Still Life
Sleep-walking vapor, like a visitant ghost,
Hovers above a lake
Of Tennysonian calm just before dawn.
Inverted trees and boulders waver and coast
In polished darkness. Glints of silver break
Among the liquid leafage, and then are gone.
Everything’s doused and diamonded with wet.
A cobweb, woven taut
On bending stanchion frames of tentpole grass,
Sags like at trampoline or firemen’s net
With all the glitter and riches it has caught,
Each drop a paper weight of Steuben glass.
No birdsong yet, no cricket, nor does the trout
Explode in water-scrolls
For a skimming fly. All that is yet to come.
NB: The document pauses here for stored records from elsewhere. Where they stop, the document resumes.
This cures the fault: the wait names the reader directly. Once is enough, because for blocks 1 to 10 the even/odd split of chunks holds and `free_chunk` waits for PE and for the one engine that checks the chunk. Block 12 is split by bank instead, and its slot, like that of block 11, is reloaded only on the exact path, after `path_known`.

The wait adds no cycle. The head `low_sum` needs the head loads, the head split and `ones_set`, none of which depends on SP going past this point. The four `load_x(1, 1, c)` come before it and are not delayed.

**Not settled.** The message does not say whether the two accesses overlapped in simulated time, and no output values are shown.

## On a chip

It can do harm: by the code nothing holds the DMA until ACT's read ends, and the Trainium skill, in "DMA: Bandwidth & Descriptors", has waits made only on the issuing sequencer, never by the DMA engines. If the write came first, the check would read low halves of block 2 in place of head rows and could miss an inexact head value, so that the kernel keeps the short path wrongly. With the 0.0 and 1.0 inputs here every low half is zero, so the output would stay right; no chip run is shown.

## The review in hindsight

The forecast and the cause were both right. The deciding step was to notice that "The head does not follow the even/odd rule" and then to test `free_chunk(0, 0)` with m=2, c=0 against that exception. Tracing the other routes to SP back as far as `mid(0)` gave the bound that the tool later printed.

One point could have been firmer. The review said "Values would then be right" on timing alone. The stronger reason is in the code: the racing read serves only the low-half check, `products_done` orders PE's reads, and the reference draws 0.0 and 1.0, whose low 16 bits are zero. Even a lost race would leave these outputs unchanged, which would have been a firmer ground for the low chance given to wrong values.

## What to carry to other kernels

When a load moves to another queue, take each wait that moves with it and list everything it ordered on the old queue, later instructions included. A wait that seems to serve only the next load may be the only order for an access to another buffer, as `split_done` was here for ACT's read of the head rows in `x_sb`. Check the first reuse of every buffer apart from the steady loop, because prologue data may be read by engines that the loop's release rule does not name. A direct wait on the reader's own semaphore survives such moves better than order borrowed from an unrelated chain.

Things are as still and motionless throughout
The universe as ancient Chinese bowls,
And nature is magnificently dumb.
Why does this so much stir me, like a code
Or muffled intimation
Of purposes and preordained events?
It knows me, and I recognize its mode
Of cautionary, spring-tight hesitation,
This silence so impacted and intense.
As in a water-surface I behold
The first, soft, peach decree
Of light, its pale, inaudible commands.
I stand beneath a pine-tree in the cold,
Just before dawn, somewhere in Germany,
A cold, wet Garand rifle in my hands.